* **Entries taken from a collection**:
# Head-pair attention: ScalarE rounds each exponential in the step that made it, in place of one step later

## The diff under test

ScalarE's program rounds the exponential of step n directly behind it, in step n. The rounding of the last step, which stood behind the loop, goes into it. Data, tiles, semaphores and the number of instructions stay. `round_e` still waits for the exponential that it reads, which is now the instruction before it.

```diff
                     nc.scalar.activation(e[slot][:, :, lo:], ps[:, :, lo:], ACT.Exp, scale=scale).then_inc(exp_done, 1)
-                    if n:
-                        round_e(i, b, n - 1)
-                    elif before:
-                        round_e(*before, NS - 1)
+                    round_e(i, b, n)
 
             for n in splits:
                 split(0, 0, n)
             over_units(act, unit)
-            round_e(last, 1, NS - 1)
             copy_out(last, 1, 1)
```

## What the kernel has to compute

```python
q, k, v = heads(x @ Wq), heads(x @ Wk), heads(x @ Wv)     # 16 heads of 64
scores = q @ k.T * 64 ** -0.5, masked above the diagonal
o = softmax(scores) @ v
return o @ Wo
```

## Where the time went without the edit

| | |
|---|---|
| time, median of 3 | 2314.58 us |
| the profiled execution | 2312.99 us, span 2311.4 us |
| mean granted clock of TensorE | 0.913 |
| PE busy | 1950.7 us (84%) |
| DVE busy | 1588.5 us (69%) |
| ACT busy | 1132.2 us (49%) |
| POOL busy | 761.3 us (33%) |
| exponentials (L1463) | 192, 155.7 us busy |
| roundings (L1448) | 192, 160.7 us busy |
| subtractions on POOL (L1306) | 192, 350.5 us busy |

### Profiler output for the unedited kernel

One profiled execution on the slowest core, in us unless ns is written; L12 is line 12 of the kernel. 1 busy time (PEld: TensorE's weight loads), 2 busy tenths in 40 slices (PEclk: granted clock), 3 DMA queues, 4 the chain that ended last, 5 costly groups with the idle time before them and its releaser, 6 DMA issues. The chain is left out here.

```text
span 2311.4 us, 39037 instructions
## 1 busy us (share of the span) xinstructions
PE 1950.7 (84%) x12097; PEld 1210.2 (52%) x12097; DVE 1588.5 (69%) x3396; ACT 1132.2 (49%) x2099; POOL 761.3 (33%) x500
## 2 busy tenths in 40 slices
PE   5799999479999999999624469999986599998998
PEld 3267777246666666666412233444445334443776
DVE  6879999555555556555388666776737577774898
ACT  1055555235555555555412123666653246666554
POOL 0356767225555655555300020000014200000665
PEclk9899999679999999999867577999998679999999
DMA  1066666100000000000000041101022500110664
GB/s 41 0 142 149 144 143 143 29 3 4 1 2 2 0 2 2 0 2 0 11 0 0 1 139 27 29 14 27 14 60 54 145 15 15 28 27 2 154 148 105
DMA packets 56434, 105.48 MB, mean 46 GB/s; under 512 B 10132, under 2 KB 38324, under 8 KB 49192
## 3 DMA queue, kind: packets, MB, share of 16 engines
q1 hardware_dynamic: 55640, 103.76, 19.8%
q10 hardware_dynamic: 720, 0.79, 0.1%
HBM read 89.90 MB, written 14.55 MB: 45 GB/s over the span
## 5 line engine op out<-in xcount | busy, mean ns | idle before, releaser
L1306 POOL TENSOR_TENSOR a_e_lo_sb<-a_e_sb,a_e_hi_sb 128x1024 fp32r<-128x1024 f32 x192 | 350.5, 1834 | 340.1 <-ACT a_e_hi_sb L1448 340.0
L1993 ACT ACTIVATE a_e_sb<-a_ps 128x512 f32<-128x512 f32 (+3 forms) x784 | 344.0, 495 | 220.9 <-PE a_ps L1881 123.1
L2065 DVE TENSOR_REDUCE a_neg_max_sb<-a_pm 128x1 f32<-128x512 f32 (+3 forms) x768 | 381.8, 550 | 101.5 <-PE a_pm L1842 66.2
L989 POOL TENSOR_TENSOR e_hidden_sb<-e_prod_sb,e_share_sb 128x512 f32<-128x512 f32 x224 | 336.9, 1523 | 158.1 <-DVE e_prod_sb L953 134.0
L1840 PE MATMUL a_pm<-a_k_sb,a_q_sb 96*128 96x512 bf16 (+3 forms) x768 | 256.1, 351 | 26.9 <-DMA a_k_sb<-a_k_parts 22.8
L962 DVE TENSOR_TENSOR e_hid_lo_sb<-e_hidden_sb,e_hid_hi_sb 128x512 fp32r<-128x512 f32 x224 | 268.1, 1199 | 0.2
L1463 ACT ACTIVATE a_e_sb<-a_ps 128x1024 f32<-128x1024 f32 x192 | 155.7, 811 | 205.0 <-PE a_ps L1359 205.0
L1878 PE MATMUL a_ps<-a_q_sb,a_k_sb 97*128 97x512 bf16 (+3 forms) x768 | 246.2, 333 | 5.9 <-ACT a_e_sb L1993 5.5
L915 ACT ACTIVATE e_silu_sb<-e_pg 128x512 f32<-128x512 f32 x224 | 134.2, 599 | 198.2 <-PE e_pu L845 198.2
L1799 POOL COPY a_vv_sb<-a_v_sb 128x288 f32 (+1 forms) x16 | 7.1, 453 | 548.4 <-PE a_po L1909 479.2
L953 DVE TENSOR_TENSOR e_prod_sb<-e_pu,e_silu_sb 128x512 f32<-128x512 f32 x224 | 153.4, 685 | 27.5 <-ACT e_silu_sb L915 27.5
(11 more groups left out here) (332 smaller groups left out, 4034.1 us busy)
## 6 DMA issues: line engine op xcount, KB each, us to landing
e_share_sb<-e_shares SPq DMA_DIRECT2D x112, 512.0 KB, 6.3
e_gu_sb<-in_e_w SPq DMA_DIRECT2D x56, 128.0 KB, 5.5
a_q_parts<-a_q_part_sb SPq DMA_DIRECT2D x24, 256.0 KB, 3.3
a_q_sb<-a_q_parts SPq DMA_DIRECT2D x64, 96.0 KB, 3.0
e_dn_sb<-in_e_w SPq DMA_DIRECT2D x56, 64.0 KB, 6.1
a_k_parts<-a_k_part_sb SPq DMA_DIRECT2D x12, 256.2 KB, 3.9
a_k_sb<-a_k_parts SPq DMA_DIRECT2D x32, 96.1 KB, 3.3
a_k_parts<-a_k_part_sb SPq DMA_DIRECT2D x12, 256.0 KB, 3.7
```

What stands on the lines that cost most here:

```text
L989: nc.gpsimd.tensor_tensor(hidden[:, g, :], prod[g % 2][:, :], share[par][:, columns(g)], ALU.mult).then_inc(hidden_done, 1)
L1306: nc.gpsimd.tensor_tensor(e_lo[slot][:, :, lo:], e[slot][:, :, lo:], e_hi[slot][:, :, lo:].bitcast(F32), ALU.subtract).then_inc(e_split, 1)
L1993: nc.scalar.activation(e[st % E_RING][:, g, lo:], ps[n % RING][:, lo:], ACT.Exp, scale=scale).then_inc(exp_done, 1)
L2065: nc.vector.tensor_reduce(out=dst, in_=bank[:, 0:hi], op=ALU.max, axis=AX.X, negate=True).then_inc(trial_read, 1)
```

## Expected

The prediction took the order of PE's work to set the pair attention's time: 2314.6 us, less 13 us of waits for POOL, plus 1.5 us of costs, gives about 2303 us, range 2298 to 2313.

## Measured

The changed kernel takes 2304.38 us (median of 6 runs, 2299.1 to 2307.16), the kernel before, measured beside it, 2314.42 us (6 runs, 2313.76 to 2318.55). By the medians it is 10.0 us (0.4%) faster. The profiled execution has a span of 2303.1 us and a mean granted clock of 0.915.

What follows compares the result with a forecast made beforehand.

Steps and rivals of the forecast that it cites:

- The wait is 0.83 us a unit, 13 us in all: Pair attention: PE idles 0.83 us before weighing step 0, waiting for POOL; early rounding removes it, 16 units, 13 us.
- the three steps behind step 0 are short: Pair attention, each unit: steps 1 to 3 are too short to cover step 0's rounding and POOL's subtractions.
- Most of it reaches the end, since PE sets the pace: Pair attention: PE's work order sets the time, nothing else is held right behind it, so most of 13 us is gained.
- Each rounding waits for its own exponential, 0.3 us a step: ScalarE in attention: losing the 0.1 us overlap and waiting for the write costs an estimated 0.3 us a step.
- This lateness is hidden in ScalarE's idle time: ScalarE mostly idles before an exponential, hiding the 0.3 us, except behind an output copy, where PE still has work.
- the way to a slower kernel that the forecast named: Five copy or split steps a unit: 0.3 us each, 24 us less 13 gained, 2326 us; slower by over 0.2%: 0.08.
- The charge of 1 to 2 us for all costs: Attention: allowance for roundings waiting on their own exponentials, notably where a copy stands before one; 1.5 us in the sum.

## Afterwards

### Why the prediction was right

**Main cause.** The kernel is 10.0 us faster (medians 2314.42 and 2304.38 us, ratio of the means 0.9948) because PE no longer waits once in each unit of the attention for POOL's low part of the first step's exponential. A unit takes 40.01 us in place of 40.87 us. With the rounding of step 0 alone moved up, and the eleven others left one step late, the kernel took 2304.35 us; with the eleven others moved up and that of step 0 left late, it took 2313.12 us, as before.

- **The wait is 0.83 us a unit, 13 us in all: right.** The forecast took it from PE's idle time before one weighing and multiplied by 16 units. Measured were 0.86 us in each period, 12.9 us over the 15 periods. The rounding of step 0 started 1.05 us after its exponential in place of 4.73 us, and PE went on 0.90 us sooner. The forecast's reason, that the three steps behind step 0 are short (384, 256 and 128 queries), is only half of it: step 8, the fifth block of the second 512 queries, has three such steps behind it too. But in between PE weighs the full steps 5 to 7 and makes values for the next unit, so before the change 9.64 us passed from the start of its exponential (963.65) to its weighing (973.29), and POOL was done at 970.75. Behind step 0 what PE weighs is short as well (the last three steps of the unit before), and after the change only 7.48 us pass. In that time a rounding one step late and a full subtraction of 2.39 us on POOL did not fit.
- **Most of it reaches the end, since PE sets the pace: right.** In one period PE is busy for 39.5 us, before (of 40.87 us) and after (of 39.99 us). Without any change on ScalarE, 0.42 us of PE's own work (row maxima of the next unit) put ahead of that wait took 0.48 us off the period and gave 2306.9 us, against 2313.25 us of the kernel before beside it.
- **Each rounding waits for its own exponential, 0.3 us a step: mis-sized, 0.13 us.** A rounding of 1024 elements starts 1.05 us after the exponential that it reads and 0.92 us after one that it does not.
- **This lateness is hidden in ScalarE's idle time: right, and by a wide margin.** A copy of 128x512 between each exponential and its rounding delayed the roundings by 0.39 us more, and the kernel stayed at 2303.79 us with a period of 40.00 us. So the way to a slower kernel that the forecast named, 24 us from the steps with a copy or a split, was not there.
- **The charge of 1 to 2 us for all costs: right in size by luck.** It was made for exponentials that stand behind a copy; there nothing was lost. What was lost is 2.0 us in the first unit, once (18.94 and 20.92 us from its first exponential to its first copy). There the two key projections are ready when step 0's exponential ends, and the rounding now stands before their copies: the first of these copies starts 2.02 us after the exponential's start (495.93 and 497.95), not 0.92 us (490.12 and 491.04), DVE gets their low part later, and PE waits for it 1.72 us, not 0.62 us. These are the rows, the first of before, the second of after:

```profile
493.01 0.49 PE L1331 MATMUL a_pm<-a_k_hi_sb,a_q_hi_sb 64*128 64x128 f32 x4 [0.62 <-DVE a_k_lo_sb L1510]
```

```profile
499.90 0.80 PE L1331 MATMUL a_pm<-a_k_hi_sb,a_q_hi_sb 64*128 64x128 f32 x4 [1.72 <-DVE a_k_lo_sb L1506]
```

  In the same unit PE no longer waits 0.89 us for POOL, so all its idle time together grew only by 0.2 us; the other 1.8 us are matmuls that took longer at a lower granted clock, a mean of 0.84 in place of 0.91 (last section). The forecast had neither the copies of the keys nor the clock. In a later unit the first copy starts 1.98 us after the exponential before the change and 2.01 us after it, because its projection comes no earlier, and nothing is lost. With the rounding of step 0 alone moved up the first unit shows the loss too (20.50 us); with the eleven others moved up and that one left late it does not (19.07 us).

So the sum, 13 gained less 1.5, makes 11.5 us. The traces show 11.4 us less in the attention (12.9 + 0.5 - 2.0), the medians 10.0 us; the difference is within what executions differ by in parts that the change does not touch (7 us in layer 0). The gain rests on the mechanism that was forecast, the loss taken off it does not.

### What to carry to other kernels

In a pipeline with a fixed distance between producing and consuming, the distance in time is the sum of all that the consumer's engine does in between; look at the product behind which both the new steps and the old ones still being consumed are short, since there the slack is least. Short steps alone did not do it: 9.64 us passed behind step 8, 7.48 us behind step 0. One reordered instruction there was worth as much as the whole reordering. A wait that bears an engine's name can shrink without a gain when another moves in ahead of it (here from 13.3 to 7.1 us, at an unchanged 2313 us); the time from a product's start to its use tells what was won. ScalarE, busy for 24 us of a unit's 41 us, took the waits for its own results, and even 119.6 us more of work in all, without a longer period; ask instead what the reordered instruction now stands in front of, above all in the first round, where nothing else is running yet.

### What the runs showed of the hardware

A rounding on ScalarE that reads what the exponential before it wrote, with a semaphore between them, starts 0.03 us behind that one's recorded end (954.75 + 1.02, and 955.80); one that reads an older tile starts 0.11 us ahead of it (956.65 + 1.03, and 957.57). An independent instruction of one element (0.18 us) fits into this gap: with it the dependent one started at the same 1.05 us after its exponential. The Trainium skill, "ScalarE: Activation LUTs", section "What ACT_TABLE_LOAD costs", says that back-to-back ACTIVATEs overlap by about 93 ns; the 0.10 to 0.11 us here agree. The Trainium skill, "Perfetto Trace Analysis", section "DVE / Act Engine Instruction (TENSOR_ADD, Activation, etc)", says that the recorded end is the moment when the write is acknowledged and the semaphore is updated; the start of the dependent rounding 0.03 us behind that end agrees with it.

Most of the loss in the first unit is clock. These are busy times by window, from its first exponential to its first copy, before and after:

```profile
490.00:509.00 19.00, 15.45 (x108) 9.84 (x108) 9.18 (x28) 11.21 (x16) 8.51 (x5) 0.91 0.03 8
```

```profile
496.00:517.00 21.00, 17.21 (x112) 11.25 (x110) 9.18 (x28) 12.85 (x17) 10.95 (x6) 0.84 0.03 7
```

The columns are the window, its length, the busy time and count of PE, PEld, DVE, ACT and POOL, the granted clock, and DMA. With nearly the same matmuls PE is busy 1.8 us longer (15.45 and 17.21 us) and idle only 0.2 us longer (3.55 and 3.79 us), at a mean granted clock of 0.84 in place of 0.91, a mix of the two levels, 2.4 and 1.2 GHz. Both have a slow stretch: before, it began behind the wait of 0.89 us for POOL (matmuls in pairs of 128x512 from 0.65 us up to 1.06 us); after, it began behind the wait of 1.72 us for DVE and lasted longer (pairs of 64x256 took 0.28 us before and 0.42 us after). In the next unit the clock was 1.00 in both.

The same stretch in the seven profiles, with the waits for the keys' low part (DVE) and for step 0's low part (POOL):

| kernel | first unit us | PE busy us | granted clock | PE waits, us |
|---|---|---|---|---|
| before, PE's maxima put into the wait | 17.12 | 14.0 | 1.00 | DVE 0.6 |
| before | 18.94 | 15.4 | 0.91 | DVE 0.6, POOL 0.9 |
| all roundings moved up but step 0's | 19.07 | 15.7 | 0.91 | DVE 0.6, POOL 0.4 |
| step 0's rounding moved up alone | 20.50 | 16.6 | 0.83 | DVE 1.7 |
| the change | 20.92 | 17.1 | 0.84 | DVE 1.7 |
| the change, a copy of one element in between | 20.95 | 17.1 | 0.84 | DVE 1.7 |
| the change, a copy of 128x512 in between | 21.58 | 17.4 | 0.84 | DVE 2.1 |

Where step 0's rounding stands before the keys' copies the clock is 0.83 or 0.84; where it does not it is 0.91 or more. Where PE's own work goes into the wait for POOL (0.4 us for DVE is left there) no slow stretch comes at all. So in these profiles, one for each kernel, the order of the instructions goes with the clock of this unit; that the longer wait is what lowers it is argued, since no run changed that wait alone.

* **Your goal**: Where a line of the data holds "reaches", show that line.

* **Result of the task**:
- Most of it reaches the end, since PE sets the pace: Pair attention: PE's work order sets the time, nothing else is held right behind it, so most of 13 us is gained.
- **Most of it reaches the end, since PE sets the pace: right.** In one period PE is busy for 39.5 us, before (of 40.87 us) and after (of 39.99 us). Without any change on ScalarE, 0.42 us of PE's own work (row maxima of the next unit) put ahead of that wait took 0.48 us off the period and gave 2306.9 us, against 2313.25 us of the kernel before beside it.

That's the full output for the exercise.